DOMINGO MARTINEZ: I’ve never really considered myself a bad hombre until a couple of nights ago when the phrase sort of stuck out after the presidential debate. I mean, I guess my dad was kind of a bad hombre in that he was always just a little outside the law. He was a truck driver in Brownsville, Texas, and there were times when things like insurance kind of went by the wayside.
And his father was a pretty bad hombre because he never really needed to be inside the law. He lived in Texas and Mexico, and for him, the border was pretty fluid.
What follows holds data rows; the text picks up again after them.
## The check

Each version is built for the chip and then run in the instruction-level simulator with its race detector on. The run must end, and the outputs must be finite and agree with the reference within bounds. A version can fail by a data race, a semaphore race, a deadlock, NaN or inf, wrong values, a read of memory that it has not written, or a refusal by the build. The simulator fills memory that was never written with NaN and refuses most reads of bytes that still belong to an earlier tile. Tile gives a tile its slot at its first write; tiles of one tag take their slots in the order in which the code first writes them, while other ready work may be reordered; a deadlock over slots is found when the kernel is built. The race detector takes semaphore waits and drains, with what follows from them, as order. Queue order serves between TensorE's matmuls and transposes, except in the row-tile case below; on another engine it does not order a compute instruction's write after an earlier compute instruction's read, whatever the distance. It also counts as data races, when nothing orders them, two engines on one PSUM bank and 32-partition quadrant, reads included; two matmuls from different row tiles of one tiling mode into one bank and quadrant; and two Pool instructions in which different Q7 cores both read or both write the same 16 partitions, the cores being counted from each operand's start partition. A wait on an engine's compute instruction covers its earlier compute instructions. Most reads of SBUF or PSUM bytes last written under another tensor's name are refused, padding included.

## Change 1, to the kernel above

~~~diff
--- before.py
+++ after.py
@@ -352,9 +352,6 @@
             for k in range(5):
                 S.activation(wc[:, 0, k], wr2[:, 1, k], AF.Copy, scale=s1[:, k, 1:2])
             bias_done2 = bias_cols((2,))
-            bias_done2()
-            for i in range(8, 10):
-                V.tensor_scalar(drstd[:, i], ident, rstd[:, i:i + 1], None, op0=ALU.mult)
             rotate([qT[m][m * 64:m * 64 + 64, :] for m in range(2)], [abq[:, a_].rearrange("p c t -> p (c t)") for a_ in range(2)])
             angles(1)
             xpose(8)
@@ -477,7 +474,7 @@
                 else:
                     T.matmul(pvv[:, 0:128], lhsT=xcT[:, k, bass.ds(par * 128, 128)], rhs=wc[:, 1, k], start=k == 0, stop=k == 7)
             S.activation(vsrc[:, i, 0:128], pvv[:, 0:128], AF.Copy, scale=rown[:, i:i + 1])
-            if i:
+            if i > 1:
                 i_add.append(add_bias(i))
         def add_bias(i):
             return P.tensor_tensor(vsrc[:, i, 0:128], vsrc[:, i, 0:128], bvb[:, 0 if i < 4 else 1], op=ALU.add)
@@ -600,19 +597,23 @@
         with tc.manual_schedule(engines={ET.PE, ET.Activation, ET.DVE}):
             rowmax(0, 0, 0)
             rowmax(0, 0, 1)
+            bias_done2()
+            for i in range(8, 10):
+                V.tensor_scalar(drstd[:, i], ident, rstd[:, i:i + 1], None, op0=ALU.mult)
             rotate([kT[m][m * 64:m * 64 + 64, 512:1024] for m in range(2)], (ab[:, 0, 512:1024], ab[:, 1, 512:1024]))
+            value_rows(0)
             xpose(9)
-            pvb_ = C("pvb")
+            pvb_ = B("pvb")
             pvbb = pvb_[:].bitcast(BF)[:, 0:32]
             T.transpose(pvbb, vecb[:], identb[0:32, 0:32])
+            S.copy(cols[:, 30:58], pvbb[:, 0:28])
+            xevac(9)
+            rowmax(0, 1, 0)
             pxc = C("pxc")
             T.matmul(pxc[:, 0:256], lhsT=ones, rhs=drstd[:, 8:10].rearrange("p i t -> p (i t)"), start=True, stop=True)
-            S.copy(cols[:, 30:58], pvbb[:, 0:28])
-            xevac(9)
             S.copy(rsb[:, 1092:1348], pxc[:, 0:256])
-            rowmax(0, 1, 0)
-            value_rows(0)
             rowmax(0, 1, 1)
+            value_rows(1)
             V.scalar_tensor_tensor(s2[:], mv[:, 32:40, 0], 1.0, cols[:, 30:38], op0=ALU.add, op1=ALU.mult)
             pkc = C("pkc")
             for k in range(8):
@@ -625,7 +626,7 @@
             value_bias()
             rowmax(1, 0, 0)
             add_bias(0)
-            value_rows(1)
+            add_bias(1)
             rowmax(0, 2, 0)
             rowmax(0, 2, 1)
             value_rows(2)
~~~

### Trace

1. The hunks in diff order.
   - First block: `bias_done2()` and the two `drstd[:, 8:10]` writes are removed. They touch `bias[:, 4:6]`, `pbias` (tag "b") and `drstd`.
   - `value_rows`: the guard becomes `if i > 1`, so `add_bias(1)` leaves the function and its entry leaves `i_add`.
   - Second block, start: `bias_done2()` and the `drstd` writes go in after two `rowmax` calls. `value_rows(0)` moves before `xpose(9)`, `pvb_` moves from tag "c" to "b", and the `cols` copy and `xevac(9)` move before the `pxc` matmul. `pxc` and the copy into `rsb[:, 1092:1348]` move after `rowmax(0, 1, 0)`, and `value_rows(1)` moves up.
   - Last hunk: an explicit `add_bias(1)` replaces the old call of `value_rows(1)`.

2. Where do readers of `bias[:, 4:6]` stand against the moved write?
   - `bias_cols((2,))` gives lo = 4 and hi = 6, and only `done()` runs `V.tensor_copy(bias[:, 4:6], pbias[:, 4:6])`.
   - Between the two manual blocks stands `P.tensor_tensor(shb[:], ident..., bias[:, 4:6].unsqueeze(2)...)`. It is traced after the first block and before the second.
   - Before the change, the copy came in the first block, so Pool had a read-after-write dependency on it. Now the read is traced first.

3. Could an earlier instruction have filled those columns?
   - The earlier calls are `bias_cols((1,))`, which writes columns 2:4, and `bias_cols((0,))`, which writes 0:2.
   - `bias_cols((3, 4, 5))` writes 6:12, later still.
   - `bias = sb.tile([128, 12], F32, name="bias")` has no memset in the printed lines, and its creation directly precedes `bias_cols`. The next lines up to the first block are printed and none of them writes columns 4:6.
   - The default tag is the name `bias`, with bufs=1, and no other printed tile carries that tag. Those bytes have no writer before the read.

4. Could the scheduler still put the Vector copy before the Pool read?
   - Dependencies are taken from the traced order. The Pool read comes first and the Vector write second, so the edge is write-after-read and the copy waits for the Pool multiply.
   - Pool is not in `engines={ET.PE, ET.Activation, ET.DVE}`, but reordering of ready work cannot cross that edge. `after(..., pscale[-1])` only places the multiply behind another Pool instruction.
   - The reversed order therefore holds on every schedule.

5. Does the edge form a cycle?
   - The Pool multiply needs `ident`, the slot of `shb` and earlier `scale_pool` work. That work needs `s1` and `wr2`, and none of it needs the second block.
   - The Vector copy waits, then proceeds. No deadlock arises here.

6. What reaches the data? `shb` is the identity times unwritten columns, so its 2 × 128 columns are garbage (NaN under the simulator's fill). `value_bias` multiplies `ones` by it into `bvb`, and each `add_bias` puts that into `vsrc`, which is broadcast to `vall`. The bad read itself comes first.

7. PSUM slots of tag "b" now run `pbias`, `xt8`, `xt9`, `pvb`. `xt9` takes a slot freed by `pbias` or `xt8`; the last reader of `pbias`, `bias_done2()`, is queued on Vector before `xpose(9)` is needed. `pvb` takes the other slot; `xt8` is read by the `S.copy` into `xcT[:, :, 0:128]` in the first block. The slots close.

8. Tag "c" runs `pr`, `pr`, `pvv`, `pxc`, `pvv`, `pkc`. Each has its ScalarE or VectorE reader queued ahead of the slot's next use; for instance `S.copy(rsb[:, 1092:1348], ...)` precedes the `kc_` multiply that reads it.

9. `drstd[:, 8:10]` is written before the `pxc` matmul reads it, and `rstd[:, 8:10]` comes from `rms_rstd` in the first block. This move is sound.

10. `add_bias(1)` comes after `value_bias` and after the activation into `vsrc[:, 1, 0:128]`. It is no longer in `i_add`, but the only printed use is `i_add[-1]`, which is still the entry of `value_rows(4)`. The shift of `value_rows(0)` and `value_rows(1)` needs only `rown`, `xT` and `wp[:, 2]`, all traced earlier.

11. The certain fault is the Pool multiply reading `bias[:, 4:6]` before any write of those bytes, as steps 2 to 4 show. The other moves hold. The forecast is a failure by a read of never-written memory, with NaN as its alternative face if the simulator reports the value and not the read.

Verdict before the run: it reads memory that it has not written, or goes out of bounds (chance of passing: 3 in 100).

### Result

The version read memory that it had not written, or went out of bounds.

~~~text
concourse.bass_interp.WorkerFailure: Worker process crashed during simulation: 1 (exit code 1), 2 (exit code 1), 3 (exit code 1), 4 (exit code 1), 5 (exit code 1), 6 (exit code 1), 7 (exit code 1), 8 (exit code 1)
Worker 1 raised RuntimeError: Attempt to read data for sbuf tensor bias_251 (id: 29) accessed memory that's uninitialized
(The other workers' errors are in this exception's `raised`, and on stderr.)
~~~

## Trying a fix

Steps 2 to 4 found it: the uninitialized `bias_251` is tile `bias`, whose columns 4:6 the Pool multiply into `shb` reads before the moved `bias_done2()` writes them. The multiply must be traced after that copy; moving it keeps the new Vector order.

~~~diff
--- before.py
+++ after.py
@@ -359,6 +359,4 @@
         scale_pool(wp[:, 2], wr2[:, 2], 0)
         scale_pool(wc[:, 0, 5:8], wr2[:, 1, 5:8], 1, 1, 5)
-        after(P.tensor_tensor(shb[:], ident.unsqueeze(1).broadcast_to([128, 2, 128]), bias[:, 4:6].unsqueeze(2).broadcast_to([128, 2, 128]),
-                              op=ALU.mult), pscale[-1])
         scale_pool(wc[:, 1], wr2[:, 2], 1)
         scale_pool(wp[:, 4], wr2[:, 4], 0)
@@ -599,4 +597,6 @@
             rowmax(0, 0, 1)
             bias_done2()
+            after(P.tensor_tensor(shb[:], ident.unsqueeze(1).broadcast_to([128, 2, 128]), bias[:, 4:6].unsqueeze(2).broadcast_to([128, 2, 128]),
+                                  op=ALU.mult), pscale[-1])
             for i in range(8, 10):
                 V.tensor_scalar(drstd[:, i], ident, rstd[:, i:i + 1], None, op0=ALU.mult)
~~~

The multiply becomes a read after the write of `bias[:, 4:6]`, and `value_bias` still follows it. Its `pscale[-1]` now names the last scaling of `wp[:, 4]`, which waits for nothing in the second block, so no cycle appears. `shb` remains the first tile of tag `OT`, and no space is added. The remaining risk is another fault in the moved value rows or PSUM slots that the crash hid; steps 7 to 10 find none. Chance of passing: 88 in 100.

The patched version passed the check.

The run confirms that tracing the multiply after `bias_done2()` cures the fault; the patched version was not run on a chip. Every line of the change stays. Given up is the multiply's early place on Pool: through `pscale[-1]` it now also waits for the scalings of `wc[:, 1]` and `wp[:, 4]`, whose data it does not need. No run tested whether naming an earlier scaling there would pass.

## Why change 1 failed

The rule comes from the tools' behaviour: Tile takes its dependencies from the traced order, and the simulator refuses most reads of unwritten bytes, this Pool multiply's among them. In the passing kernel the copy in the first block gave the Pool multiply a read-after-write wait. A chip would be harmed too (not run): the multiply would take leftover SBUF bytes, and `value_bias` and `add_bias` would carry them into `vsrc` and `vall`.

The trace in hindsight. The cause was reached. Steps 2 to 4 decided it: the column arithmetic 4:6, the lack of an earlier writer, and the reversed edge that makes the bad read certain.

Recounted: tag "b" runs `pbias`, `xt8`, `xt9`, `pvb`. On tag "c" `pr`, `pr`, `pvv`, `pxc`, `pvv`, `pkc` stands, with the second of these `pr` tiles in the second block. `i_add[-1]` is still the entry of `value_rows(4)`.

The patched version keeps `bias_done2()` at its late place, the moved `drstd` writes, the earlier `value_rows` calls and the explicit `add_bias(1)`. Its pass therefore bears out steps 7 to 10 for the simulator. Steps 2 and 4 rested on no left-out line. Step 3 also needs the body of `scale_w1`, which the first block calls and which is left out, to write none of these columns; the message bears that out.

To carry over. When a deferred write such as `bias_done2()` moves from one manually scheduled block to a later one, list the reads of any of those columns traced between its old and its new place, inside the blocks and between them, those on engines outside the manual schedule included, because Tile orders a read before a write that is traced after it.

But my generation of kids was just a little too soft and Americanized to really be considered bad hombres, even by other Mexican-Americans who grew up on the border. So I was thinking, what would it take for me to be considered a real bad hombre these days? For starters, I’d probably have a limited comprehension of Spanish, my native tongue, just bad enough to get into trouble, using phrases like bad hombre. Then I’d probably be the type to put people into stereotypical boxes, deny their finer points, focus on their bad habits, maybe even insult them by accident or on purpose. I’ve certainly done this, as ex-girlfriends of mine would agree.
But even with that limited criteria, I would consider myself to be an OK sort of hombre. I mean, I’m not married and I don’t have kids, but I contribute what I can to culture and society. Certainly I’ve made my mistakes, but even then I’d only call myself a mildly annoying hombre, not a let’s call the cops type hombre or a let’s look at him with narrowed suspicious eyes hombre, which feels like is happening everywhere I go now.
I watched the debate with some friends. When we heard the phrase, they kind of looked at me for cues to see if I would become annoyed or maybe offended, and I was for a minute. But then I remembered this – there was one woman I knew. She was a loan shark, carried pistols. She was my grandmother, and she scared the living daylights out of me and everyone else who knew her. But you know what else? She was tough. She was a decision maker. She made her way in the world, a total outlaw in a pantsuit, the biggest, baddest hombre of them all.
SIEGEL: Domingo Martinez is the author of the book “My Heart Is A Drunken Compass.” He lives in Seattle.